The Walkers, while probably not my finest writing, are so special because they were the first. That was when I started thinking of myself as a writer of books, and not just hopeful manuscripts. And those characters were more real and vital and than any I'd ever written before. I hope some day to write more books in the same vein, more family sagas, more series about a whole mess of people. I'm still doing that, just with an outlaw twist.
 
So if this is your first time hearing about it, I want to introduce you to the Walkers. Jordan is my favorite, I must warn you. And even then, I had a bad habit of carrying every character's storyline forward through all the books. ;-)

Keep You
Dream of You
Better Than You
Fix You
Rosewood

And those early readers, I can't thank them enough.

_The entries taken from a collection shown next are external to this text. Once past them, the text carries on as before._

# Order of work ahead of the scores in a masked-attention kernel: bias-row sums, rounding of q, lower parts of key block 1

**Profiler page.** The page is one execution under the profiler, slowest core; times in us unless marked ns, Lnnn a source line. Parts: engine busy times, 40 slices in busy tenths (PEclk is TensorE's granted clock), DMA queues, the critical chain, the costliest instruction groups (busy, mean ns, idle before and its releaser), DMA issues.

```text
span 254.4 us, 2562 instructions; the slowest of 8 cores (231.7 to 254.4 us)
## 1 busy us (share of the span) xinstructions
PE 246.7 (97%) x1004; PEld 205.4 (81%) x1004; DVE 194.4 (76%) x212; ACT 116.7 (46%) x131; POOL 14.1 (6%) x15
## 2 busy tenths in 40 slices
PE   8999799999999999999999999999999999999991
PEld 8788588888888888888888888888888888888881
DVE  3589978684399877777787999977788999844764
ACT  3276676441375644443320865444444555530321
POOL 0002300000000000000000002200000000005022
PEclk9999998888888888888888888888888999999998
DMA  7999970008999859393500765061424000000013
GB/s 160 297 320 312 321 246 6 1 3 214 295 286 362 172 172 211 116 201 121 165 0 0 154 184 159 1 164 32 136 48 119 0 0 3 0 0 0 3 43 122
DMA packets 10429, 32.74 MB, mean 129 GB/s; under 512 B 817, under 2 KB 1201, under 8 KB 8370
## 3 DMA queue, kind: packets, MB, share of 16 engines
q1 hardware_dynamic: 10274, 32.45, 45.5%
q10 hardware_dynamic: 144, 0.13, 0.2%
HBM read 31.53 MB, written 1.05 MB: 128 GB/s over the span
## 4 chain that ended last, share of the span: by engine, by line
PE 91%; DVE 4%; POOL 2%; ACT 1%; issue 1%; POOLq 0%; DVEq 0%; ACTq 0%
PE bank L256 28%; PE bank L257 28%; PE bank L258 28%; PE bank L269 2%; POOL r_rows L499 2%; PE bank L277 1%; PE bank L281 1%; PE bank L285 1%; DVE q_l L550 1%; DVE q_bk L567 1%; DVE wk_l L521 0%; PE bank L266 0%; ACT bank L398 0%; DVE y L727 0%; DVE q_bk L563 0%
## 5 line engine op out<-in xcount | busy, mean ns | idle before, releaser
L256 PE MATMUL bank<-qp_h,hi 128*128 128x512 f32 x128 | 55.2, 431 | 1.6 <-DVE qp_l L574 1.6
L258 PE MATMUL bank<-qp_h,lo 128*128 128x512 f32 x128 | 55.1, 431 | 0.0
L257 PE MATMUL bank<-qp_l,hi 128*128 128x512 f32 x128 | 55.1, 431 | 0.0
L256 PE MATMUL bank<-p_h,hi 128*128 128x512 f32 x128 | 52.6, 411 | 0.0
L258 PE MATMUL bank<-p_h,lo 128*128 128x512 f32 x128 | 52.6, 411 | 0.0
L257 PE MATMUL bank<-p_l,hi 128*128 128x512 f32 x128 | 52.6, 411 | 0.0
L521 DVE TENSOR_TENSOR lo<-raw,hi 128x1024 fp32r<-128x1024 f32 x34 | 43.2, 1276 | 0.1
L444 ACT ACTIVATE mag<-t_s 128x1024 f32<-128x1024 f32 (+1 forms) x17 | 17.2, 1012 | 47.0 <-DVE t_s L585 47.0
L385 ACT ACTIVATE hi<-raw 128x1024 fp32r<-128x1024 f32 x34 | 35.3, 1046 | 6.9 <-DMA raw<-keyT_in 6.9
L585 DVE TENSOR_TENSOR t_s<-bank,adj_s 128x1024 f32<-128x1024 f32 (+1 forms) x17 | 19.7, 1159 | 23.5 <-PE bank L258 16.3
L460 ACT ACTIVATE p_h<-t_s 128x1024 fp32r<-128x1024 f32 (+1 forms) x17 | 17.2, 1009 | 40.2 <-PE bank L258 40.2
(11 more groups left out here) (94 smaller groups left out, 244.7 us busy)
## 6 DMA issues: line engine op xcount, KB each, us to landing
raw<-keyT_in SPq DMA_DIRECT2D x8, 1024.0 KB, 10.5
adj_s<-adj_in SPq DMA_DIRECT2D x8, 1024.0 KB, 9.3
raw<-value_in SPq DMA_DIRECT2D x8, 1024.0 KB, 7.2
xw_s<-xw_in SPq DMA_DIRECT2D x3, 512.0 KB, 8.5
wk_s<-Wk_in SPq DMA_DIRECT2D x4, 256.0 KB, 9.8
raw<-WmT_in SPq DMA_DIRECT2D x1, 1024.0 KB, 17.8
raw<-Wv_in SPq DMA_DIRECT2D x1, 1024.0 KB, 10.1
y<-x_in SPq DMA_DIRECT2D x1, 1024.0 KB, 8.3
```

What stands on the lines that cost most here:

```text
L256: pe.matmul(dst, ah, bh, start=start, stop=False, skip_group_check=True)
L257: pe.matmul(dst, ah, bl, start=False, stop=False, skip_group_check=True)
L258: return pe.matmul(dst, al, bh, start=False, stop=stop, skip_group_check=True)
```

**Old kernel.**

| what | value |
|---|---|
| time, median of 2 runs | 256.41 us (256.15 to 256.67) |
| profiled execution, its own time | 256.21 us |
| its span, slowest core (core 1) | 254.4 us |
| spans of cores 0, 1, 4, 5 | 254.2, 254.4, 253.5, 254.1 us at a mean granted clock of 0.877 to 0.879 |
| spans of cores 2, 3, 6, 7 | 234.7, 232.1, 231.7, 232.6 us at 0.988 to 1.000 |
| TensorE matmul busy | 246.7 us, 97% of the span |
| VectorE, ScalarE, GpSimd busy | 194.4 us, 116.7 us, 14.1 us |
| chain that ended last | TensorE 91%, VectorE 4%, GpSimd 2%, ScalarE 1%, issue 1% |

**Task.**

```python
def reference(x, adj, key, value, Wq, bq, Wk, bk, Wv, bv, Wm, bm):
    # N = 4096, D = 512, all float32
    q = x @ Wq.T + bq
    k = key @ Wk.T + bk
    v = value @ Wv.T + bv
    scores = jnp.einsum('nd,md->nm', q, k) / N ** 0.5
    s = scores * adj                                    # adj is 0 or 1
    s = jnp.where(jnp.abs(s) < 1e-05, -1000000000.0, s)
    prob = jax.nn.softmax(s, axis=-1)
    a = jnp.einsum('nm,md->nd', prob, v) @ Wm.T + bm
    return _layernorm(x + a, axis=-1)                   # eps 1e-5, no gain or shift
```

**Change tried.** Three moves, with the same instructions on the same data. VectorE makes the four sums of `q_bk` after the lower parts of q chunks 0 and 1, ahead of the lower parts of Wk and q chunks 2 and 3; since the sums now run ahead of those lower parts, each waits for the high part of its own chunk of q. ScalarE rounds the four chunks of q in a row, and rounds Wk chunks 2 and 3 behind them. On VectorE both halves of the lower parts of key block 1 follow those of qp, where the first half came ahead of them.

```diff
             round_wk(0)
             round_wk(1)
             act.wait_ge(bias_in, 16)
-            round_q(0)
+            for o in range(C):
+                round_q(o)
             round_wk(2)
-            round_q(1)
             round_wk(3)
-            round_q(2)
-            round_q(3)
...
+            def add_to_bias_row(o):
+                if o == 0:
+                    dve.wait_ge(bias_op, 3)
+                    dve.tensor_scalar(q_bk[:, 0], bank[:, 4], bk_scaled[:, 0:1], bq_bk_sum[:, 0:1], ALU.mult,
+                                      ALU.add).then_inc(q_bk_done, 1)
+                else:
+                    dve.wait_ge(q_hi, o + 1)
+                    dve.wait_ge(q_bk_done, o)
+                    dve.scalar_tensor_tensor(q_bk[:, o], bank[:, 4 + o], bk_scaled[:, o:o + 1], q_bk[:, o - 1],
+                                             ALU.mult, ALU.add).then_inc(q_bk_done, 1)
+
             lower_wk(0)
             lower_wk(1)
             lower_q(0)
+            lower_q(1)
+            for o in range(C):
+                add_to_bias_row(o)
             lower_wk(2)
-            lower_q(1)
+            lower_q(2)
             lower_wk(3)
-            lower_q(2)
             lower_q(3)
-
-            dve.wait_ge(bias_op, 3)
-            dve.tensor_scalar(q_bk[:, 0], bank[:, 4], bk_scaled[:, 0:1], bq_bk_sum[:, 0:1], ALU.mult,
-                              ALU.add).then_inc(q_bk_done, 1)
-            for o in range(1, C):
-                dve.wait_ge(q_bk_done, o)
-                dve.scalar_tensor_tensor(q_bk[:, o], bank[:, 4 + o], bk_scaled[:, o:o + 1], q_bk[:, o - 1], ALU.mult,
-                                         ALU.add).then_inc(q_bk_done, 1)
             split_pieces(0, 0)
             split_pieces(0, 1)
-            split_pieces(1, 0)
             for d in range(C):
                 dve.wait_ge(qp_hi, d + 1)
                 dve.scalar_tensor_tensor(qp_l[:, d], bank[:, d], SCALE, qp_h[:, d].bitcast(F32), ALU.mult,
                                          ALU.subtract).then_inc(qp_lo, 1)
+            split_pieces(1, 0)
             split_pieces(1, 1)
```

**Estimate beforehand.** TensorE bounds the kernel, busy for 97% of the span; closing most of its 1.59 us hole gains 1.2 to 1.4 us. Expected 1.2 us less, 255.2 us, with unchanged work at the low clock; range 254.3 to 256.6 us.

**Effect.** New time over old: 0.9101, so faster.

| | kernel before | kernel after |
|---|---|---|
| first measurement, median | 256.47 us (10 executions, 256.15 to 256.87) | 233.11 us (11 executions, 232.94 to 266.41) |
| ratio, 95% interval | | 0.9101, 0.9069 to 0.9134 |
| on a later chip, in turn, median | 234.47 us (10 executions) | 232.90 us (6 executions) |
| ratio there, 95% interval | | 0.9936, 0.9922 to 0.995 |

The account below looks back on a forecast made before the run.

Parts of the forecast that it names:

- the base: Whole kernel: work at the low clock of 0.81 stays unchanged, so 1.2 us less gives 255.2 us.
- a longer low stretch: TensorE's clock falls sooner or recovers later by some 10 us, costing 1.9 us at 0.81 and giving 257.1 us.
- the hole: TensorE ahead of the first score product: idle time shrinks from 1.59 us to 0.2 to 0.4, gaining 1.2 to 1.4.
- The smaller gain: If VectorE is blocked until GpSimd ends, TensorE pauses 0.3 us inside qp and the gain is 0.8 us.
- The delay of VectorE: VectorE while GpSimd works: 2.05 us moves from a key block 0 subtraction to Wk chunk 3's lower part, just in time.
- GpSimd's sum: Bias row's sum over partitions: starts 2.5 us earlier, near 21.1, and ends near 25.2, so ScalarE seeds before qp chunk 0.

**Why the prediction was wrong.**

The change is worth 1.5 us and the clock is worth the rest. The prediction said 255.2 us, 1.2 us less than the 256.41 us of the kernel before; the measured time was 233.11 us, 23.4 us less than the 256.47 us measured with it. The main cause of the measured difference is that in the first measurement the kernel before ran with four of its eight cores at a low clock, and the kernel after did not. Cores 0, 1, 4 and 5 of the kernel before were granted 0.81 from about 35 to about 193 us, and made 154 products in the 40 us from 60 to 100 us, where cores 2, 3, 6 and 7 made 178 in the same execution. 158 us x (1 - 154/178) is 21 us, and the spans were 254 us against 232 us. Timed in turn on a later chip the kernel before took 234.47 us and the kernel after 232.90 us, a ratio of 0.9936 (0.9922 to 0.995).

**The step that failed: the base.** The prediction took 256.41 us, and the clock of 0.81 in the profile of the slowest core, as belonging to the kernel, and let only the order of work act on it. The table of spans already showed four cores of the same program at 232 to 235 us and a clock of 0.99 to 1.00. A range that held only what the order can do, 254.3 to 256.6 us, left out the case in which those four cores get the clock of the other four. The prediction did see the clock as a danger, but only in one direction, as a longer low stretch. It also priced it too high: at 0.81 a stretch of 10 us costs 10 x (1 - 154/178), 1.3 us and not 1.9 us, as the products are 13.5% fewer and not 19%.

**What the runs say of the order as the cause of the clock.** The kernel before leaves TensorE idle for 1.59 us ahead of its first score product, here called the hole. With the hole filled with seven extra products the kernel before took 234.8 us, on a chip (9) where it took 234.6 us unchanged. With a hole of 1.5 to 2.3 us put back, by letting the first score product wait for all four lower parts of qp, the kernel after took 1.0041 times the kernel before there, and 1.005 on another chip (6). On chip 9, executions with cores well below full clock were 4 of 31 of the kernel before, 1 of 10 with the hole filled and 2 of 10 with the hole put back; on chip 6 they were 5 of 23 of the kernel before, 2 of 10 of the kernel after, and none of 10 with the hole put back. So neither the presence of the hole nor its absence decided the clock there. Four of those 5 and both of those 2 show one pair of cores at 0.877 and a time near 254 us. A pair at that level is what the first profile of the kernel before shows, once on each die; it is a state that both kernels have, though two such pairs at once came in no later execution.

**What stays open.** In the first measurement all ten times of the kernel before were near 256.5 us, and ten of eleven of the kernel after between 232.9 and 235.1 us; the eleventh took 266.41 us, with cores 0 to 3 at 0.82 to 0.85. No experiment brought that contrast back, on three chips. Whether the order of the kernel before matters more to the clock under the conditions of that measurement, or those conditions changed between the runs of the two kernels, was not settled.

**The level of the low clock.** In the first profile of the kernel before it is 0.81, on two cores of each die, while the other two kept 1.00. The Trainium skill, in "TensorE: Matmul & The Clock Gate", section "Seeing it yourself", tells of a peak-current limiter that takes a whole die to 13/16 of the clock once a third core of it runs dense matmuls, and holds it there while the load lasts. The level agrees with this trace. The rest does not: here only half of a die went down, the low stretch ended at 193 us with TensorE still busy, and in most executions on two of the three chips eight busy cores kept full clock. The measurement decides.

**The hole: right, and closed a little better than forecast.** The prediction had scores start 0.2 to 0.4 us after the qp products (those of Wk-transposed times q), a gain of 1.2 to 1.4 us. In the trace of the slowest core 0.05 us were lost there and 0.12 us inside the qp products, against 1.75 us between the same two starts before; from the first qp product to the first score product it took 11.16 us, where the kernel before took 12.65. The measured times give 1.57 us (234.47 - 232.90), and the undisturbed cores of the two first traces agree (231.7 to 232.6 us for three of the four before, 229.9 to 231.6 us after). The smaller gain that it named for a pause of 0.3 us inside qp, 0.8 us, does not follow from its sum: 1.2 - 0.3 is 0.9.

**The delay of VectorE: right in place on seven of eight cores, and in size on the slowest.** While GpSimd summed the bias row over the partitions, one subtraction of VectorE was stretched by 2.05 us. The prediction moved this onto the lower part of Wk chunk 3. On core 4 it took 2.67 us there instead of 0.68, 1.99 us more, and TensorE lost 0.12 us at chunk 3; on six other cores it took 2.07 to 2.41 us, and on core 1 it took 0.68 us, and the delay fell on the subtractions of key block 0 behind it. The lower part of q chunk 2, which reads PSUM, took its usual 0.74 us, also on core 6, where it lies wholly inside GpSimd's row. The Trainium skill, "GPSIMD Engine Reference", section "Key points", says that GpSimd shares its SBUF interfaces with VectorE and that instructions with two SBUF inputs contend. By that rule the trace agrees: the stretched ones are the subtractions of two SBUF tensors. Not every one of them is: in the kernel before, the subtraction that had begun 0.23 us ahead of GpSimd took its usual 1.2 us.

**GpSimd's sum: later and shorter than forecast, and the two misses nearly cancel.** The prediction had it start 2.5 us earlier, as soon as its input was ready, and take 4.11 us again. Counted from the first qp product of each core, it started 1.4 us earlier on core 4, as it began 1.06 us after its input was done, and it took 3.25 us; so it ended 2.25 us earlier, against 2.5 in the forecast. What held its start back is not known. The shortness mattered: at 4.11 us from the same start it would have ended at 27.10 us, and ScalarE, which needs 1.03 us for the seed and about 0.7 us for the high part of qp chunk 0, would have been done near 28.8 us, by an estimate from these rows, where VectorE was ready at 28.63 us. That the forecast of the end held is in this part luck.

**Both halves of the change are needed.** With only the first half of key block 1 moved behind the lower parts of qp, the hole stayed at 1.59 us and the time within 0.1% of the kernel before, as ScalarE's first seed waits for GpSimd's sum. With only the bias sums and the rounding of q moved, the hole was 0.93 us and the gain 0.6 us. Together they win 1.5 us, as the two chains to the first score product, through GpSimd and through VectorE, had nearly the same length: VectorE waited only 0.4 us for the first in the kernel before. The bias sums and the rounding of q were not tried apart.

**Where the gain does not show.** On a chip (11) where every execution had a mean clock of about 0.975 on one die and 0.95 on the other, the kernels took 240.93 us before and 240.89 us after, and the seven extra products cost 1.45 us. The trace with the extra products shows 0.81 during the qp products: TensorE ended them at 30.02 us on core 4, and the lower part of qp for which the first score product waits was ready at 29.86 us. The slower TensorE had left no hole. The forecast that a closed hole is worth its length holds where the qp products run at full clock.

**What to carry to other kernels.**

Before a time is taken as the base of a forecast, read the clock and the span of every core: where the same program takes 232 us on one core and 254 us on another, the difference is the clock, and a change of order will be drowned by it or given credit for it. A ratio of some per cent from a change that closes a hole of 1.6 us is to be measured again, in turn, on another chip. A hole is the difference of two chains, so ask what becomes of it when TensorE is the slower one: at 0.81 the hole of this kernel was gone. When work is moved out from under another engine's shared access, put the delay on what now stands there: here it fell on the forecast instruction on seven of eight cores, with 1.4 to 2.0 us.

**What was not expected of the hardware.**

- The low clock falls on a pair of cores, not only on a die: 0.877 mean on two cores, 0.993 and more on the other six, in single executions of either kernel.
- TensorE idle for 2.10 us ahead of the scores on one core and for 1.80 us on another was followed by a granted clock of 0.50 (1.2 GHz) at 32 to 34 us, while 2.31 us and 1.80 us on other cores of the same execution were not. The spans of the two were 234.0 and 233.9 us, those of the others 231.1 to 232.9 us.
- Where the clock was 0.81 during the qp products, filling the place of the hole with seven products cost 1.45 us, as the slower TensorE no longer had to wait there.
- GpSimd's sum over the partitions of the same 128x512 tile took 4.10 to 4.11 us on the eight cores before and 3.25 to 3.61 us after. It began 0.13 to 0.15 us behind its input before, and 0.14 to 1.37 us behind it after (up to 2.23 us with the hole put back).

Another amazing story by Miss Gilley. It's an adventure that you don't want to miss out on. It is a story that will make you smile, bring you to tears and leave an imprint. The Then and Now really works for the story and makes you feel a part of the Walker clan. I would recommend to everyone :)   ~ Sarah O'Neill



The then and not writing style works so well for this storyline. You can't help but feel for tameron and jo, all those years spent wanting each other, knowing it wasn't an option. The entire walker family has captured my heart with how life like they're portrayed. I can't wait to start on the second book in the series tomorrow :-)  ~ Tiffany




Thanks for indulging me on this Throwback Thursday. Some days I get nostalgic for the old crew.

1 comment:

  1. Thank goodness you didn't give up!! That agent is an idiot! And Tam and Jo are two of my favorite characters. You're an incredibly gifted author and I'm so thankful I get to read your amazing stories. The way you carry every character's storyline forward in your books is one of my favorite things about your writing. It makes the stories and the characters more real to me and that much more invested in them.